À l’heure actuelle, une importante compagnie d’électricité américaine possède plus de 1 500 sous-stations électriques modélisées sous forme de nuages de points . Des équipes d’experts ont cartographié ces installations par numérisation laser 3D, aligné les données avec précision et livré les jeux de données finaux à la compagnie. Celle-ci dispose ainsi d’un enregistrement numérique détaillé de son infrastructure. Pourtant, dans de nombreux cas, ces précieuses données restent inaccessibles aux ingénieurs, aux planificateurs et aux équipes d’exploitation qui en ont besoin pour prendre des décisions.

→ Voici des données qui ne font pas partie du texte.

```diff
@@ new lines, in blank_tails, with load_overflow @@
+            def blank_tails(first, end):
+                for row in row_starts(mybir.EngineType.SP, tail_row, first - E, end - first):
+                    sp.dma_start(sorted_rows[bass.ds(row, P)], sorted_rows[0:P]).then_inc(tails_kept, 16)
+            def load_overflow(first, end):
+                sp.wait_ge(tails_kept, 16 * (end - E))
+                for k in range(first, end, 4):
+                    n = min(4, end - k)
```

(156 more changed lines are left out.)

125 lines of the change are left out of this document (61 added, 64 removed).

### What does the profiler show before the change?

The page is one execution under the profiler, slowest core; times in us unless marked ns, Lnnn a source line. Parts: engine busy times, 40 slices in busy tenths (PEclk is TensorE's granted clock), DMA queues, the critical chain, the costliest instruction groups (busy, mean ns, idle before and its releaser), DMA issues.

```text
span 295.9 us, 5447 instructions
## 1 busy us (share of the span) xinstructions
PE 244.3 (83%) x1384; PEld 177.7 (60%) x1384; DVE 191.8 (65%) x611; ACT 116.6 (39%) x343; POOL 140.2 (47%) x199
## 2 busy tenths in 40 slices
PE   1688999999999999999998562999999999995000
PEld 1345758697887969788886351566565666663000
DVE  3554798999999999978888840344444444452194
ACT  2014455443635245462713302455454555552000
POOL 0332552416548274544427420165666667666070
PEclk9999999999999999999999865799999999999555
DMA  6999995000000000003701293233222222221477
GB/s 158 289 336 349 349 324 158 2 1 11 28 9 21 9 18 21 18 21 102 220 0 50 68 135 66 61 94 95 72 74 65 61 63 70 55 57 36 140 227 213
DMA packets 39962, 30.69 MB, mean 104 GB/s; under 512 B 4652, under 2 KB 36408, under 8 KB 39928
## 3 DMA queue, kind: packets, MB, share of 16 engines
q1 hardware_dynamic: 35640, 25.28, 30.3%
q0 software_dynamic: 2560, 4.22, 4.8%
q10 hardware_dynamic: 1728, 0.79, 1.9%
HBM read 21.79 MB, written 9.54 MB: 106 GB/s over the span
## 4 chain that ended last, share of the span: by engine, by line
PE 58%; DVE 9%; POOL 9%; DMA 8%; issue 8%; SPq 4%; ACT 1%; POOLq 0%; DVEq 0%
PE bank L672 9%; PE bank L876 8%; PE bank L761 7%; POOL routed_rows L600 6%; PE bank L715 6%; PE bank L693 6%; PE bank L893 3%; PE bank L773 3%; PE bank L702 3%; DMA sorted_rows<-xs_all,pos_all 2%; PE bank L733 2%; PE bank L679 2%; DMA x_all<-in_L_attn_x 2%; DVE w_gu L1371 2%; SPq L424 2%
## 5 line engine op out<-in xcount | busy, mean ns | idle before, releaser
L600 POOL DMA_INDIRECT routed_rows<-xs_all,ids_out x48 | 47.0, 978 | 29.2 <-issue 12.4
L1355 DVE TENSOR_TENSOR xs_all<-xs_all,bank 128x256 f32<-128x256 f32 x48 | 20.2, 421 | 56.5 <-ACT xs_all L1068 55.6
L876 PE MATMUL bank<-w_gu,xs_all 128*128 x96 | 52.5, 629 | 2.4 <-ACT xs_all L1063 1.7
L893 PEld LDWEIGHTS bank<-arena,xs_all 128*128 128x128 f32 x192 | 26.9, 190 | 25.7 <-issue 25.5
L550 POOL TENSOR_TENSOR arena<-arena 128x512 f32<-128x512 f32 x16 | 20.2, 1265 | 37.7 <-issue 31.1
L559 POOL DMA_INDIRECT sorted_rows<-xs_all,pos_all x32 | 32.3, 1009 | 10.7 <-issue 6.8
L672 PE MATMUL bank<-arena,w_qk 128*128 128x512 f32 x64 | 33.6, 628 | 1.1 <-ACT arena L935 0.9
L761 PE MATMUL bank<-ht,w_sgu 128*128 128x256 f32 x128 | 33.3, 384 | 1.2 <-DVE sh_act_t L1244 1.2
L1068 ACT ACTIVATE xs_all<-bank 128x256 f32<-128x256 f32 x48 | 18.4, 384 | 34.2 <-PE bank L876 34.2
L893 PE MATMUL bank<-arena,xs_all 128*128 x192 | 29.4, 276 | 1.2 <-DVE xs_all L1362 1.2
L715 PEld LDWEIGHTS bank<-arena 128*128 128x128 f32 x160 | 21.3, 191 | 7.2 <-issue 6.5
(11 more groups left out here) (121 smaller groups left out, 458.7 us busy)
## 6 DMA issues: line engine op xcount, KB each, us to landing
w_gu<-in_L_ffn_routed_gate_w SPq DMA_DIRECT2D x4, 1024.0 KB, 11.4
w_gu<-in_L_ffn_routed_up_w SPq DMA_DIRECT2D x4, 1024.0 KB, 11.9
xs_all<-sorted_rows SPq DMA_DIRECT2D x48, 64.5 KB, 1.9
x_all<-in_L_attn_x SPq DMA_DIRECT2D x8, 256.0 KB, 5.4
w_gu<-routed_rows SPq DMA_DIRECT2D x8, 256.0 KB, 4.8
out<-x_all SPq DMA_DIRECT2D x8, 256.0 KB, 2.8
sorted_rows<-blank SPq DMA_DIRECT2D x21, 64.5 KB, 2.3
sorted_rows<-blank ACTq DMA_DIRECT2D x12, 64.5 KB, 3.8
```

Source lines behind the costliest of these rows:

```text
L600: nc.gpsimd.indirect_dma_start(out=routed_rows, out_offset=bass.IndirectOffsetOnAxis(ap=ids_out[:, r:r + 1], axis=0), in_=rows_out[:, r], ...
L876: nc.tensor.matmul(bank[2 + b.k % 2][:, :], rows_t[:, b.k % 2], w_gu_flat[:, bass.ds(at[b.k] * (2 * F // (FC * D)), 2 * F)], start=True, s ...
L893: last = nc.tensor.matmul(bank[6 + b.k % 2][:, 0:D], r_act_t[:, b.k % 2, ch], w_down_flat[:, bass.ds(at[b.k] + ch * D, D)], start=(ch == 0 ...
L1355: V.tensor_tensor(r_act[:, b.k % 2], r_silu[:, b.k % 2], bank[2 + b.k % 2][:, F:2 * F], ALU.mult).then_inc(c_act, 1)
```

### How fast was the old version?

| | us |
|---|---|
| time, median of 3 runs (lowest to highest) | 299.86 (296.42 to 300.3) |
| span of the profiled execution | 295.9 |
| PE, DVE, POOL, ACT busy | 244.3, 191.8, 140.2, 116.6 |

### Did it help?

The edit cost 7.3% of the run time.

Et cela n’a pratiquement rien donné, car les personnes qui devraient agir ne savent pas ouvrir un fichier de nuage de points, n’ont pas le logiciel nécessaire et n’ont pas les dix années de formation requises pour naviguer dans un océan de points sans s’y perdre.
Pourquoi les projets de transformation numérique industrielle stagnent-ils ?
Le véritable goulot d’étranglement de la transformation numérique industrielle réside dans le fait qu’il ne s’agit pas de la capture, mais de la numérisation elle-même. Le scan est la partie la plus simple. Le problème se pose ensuite : la livraison, l’accès, la prise de décision et l’adoption. C’est précisément le fossé entre un nuage de points sur un serveur et une équipe sur site qui connaît réellement son parc de données qui freine la plupart des initiatives de transformation numérique.
Les jumeaux numériques transforment les données spatiales en décisions
Lors du CES 2025, le PDG de Siemens est monté sur scène aux côtés du PDG de Nvidia pour une conférence sur l’IA et les jumeaux numériques.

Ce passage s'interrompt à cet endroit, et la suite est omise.